→ **Input data**:
-- Opening Marker --

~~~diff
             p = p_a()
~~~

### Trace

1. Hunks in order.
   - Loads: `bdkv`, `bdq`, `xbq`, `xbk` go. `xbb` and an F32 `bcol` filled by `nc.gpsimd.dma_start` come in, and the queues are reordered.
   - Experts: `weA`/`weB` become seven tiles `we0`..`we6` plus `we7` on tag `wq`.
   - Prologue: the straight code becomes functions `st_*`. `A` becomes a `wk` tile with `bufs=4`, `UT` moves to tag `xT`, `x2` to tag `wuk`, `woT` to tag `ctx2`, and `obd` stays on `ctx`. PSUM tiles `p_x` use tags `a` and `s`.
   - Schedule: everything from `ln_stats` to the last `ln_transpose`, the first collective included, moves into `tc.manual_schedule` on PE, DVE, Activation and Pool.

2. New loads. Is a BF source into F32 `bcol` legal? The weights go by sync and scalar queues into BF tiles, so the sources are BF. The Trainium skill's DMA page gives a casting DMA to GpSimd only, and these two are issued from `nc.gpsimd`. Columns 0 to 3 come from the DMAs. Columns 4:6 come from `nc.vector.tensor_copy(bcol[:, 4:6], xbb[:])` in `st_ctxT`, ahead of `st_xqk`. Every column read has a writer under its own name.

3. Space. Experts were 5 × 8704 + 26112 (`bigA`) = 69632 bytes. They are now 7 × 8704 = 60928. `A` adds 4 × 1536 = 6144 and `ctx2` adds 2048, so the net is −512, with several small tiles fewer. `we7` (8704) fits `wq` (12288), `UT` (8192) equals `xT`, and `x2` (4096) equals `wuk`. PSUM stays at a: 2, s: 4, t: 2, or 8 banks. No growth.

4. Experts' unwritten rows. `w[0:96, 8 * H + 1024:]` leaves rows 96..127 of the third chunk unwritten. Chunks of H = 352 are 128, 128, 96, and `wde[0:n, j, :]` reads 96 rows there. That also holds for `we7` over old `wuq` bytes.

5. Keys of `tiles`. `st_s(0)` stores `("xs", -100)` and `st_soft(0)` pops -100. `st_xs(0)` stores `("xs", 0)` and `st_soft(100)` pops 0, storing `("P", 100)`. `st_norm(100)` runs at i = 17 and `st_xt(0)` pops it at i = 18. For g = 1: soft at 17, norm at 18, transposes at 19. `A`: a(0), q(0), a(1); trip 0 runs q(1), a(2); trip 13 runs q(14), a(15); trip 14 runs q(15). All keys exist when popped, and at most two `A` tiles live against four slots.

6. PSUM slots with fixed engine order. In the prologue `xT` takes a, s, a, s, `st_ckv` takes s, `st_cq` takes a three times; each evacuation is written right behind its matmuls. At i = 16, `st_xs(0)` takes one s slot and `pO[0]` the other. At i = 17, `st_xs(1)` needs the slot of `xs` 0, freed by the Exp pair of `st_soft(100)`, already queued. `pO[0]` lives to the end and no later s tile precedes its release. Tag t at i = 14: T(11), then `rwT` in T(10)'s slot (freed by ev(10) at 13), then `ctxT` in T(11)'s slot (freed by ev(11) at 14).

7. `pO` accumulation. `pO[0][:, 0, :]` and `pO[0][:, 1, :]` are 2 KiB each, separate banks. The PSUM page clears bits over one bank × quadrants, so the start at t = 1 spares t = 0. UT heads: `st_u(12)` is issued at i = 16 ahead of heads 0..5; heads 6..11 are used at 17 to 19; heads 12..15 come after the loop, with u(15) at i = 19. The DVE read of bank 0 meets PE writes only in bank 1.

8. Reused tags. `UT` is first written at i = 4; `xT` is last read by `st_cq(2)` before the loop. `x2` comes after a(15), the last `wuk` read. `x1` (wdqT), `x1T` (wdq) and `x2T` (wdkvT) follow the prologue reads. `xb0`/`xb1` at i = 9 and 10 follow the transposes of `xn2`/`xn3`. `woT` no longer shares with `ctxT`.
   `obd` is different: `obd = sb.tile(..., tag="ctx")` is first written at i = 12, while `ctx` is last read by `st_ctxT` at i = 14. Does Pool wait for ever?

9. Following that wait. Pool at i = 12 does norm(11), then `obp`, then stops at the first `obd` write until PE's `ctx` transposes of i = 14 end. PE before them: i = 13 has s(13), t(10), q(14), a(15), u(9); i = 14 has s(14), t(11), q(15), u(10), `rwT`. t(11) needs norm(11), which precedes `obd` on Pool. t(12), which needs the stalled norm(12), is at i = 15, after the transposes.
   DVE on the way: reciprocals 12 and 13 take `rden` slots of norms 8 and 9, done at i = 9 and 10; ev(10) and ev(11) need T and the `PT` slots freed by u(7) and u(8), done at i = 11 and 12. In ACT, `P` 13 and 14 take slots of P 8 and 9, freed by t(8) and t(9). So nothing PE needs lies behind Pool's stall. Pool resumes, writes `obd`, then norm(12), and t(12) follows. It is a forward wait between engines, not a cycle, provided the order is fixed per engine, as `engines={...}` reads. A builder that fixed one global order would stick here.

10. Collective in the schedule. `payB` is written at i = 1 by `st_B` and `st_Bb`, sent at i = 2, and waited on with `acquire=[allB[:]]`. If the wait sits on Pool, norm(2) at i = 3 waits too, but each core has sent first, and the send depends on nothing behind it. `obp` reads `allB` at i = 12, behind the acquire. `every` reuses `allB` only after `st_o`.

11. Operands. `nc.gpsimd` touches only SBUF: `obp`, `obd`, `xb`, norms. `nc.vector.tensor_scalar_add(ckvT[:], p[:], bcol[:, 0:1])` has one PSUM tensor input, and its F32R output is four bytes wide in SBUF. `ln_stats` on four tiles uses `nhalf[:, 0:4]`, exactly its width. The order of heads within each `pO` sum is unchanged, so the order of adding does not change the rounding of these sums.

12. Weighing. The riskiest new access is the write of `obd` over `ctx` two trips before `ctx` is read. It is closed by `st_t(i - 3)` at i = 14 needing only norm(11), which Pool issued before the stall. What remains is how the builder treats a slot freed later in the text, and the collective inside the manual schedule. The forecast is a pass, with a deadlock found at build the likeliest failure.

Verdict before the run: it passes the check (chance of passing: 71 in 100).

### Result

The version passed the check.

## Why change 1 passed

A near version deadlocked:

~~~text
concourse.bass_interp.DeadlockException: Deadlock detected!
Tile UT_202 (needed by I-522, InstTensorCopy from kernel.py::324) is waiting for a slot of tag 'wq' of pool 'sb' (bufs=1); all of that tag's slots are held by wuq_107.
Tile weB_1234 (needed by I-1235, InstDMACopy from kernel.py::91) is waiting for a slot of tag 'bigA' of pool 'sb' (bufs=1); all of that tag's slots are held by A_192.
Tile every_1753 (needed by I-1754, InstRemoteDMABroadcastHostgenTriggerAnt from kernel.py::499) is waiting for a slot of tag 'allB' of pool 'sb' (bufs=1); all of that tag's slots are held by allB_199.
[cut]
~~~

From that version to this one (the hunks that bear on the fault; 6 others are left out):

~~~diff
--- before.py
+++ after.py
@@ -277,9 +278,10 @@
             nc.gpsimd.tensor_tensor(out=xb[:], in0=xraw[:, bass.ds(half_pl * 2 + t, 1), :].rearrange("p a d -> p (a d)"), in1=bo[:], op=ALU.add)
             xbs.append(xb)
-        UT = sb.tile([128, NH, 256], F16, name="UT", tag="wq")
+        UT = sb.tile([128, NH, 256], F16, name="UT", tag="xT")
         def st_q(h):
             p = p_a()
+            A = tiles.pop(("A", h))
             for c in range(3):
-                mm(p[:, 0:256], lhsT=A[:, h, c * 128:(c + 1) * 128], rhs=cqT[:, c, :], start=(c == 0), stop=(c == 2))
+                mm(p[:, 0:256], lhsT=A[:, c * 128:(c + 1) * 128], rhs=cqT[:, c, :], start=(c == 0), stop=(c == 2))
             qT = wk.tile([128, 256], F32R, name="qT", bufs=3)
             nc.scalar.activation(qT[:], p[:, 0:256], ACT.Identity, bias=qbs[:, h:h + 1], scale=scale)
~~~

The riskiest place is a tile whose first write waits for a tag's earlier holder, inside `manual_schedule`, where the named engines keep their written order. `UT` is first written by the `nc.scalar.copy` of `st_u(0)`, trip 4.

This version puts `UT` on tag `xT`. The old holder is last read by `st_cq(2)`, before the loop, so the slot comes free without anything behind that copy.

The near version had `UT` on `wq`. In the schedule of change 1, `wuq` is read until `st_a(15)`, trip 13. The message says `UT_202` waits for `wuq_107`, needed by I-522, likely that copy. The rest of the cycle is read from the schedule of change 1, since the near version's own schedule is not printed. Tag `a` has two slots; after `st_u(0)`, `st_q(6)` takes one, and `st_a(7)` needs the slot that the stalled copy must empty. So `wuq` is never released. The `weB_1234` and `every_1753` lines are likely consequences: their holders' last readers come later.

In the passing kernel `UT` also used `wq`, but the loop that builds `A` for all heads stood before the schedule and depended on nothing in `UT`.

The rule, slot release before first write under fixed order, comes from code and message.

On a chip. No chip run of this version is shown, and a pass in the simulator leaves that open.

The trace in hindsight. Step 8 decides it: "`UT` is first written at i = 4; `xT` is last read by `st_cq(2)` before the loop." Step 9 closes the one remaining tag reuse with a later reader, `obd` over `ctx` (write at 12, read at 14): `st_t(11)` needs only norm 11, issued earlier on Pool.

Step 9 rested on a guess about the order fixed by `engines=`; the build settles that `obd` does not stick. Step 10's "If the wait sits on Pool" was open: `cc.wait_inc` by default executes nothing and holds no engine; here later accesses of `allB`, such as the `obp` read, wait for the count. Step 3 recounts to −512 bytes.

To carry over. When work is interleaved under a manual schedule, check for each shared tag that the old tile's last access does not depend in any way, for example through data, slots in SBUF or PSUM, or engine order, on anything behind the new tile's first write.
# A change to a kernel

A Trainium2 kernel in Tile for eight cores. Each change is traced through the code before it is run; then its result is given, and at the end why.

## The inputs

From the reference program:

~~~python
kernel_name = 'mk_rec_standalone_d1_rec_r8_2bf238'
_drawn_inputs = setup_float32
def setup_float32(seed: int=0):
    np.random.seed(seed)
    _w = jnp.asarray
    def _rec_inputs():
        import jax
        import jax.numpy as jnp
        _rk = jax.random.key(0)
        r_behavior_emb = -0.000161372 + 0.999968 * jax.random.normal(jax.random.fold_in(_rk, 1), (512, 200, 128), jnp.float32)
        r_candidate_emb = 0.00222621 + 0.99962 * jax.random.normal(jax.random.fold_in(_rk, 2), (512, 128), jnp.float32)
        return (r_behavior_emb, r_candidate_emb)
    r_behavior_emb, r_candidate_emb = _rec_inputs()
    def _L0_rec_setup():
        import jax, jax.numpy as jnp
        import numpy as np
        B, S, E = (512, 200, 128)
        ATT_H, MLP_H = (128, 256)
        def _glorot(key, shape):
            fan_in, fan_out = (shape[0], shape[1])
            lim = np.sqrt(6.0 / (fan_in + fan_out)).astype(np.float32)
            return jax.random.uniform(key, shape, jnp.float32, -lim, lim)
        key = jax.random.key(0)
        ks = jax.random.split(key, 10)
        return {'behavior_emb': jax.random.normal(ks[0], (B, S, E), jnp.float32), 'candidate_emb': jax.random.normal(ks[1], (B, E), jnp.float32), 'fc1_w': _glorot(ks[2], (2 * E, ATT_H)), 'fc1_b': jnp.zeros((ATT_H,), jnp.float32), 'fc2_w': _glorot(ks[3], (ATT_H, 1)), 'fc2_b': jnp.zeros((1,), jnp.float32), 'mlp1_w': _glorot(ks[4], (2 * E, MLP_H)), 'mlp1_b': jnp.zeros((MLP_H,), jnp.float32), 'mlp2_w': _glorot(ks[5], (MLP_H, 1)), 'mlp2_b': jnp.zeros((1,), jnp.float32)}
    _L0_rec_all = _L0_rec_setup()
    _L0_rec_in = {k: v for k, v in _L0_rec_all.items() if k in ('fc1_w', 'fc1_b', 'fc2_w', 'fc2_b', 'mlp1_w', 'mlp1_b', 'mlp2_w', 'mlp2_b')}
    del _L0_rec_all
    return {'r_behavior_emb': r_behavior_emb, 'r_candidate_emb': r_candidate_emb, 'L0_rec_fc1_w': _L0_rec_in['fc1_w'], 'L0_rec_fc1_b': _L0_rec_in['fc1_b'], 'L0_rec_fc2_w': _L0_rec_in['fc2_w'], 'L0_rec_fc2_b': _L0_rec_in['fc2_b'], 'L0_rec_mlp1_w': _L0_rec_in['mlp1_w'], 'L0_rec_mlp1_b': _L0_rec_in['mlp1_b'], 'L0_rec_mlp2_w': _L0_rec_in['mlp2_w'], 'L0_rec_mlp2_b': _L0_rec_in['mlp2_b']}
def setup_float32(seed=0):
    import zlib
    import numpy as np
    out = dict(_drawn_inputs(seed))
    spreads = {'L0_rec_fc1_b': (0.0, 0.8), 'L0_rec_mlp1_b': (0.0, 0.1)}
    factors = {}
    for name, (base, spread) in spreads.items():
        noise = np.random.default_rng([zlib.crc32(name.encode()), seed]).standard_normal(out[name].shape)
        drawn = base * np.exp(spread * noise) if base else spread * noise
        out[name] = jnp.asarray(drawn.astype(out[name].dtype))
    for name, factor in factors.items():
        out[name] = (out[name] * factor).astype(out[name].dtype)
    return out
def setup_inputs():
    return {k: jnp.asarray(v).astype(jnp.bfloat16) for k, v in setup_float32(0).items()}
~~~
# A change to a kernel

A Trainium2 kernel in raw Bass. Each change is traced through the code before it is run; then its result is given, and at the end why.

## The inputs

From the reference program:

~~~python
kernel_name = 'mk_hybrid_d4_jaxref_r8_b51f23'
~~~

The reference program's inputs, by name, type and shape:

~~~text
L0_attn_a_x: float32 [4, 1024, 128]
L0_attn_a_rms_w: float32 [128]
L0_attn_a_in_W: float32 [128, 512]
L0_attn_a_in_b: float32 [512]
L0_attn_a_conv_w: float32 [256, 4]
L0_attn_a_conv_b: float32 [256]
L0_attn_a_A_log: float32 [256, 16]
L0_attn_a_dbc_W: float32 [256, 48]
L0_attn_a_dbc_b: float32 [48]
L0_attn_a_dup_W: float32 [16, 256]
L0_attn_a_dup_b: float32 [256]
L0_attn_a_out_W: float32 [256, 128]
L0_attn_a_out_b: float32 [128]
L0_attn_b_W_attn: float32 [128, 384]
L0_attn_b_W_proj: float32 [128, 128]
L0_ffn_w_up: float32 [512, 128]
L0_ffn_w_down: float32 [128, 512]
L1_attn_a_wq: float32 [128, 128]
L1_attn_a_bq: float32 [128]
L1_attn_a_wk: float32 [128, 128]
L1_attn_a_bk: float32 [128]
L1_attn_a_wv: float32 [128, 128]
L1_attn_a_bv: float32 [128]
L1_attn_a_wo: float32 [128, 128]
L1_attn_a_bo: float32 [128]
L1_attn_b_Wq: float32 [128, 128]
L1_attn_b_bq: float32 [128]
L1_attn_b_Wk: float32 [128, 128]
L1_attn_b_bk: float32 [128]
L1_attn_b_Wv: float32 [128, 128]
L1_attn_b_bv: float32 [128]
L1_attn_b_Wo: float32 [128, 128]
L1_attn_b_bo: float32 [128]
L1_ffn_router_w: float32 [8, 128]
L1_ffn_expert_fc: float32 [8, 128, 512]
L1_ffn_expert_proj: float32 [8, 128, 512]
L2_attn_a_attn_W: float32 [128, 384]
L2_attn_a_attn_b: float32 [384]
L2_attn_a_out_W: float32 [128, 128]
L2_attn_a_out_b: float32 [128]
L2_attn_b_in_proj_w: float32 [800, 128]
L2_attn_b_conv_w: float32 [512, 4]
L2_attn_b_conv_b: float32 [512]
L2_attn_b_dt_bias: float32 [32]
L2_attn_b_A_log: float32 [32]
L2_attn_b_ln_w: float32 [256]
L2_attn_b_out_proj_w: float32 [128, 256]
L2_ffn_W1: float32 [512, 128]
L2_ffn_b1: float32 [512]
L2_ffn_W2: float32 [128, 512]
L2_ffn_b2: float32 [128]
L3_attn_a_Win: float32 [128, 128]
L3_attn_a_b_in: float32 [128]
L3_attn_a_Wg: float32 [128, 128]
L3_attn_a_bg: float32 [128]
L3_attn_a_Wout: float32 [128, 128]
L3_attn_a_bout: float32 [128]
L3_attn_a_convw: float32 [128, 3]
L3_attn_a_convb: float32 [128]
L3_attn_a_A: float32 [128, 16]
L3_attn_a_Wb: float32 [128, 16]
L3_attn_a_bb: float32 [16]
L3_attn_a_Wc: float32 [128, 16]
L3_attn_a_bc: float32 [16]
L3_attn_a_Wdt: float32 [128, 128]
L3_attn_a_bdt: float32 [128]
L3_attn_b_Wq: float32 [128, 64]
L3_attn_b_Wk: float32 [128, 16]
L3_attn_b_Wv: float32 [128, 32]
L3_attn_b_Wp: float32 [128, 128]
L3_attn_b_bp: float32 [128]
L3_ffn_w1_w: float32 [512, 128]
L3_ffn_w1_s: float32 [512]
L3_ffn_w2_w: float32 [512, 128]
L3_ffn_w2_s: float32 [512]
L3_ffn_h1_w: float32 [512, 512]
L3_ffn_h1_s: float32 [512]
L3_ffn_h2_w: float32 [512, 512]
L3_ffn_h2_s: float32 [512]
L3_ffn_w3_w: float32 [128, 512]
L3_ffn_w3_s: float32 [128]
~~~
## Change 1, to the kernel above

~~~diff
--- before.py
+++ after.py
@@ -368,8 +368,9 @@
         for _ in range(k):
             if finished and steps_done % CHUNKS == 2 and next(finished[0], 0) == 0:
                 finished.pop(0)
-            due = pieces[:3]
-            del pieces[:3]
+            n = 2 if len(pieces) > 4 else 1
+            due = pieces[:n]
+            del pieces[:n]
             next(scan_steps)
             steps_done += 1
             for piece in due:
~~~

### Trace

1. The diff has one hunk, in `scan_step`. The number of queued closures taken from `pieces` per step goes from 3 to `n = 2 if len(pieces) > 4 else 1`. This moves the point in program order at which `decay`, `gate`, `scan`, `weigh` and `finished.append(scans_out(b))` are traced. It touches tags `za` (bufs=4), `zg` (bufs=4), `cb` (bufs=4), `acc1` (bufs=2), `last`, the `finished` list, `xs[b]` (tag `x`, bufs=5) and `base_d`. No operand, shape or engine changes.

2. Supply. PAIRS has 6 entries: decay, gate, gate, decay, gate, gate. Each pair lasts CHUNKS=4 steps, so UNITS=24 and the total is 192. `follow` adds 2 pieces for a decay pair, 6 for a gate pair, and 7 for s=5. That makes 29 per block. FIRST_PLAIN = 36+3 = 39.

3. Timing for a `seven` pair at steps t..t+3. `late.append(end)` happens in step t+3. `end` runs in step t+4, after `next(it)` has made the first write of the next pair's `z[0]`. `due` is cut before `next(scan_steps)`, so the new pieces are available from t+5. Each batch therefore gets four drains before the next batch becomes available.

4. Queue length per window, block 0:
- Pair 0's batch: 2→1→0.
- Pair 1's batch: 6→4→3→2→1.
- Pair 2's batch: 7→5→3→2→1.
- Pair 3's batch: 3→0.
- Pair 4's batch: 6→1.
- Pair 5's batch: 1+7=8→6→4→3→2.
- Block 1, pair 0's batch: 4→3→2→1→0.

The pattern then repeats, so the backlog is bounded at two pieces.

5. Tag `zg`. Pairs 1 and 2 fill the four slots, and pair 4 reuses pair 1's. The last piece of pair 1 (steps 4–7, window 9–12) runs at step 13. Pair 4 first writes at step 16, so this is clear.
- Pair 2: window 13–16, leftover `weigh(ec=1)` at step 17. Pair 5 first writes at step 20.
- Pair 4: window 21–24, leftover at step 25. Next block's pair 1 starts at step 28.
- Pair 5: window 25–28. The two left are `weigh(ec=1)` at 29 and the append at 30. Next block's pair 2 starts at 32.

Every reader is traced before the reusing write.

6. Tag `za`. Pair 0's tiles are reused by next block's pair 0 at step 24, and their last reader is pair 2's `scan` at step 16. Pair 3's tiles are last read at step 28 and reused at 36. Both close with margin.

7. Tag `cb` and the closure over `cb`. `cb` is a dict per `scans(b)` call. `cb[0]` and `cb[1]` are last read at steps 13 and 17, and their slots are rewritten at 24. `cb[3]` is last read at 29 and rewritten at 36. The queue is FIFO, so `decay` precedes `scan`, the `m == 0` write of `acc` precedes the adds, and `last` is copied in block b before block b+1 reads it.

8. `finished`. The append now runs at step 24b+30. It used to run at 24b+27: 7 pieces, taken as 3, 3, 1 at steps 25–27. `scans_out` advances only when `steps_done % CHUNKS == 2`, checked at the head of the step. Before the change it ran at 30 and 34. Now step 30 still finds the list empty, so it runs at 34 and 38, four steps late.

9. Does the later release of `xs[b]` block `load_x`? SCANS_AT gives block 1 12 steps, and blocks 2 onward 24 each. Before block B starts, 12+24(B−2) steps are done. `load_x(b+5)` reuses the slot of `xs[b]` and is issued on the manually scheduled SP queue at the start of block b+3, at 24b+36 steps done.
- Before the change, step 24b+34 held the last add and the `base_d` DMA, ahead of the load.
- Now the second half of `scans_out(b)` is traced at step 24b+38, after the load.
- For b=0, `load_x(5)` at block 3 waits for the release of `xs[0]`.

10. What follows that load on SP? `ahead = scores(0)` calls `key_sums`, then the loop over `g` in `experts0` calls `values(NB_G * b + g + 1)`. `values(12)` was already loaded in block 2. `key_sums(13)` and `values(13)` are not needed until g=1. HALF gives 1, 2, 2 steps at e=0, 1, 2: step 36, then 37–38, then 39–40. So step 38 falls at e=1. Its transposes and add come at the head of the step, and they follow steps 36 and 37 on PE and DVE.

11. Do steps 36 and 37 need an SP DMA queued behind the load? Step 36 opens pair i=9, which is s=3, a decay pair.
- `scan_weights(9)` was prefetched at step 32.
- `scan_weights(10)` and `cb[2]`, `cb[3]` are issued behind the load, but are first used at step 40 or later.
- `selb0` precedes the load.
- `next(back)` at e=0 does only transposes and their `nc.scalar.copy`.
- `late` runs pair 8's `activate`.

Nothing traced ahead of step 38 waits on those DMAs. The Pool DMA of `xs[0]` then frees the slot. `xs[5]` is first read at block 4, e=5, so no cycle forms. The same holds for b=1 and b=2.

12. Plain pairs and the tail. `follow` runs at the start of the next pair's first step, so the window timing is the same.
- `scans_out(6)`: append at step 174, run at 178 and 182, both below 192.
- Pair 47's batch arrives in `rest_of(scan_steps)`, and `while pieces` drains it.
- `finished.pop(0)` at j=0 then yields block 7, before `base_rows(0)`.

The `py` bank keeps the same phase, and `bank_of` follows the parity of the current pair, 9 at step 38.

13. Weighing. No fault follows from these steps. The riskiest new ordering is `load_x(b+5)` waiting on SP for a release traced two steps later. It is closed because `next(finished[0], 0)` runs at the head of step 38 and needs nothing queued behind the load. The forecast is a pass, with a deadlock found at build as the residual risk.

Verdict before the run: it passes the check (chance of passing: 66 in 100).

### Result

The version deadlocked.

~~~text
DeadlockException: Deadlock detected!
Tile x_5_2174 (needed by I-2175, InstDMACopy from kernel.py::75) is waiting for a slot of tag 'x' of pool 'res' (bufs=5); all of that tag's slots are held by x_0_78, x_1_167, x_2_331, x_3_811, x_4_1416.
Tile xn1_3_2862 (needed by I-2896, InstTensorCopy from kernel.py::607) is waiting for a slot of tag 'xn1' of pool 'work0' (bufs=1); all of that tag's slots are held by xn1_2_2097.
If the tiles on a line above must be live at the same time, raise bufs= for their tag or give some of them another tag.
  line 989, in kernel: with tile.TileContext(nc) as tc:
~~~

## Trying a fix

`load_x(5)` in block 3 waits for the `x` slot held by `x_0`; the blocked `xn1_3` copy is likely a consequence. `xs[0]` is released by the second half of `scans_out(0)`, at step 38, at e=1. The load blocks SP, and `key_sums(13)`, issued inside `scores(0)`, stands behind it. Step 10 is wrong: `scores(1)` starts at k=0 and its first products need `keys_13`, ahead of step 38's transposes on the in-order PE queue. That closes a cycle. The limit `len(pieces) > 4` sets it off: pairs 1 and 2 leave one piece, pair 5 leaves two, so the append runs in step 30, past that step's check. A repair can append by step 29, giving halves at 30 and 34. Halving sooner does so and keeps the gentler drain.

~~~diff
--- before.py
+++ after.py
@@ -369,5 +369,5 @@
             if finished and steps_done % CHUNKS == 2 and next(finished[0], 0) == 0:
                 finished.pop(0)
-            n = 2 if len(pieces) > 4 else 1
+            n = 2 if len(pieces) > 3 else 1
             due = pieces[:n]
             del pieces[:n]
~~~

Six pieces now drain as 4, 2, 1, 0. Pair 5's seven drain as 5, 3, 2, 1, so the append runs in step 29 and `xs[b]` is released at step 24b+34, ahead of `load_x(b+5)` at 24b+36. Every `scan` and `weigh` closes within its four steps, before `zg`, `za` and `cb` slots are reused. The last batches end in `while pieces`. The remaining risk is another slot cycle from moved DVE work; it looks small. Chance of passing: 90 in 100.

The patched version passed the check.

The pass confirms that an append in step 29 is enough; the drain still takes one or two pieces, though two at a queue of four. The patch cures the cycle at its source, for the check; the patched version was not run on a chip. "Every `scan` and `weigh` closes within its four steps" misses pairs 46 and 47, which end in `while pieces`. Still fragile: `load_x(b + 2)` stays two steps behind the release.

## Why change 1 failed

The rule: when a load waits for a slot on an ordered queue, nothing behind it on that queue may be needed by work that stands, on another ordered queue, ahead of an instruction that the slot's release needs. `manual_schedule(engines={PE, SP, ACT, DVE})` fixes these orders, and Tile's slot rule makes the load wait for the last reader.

-- Closing Marker --

→ **Try it**: The reply should hold only the lines of the listing above starting at the line containing "become seven tiles" and ending at the line containing "2. New loads.", exactly as written.

→ **Written reply**:
   - Experts: `weA`/`weB` become seven tiles `we0`..`we6` plus `we7` on tag `wq`.
   - Prologue: the straight code becomes functions `st_*`. `A` becomes a `wk` tile with `bufs=4`, `UT` moves to tag `xT`, `x2` to tag `wuk`, `woT` to tag `ctx2`, and `obd` stays on `ctx`. PSUM tiles `p_x` use tags `a` and `s`.
   - Schedule: everything from `ln_stats` to the last `ln_transpose`, the first collective included, moves into `tc.manual_schedule` on PE, DVE, Activation and Pool.

2. New loads. Is a BF source into F32 `bcol` legal? The weights go by sync and scalar queues into BF tiles, so the sources are BF. The Trainium skill's DMA page gives a casting DMA to GpSimd only, and these two are issued from `nc.gpsimd`. Columns 0 to 3 come from the DMAs. Columns 4:6 come from `nc.vector.tensor_copy(bcol[:, 4:6], xbb[:])` in `st_ctxT`, ahead of `st_xqk`. Every column read has a writer under its own name.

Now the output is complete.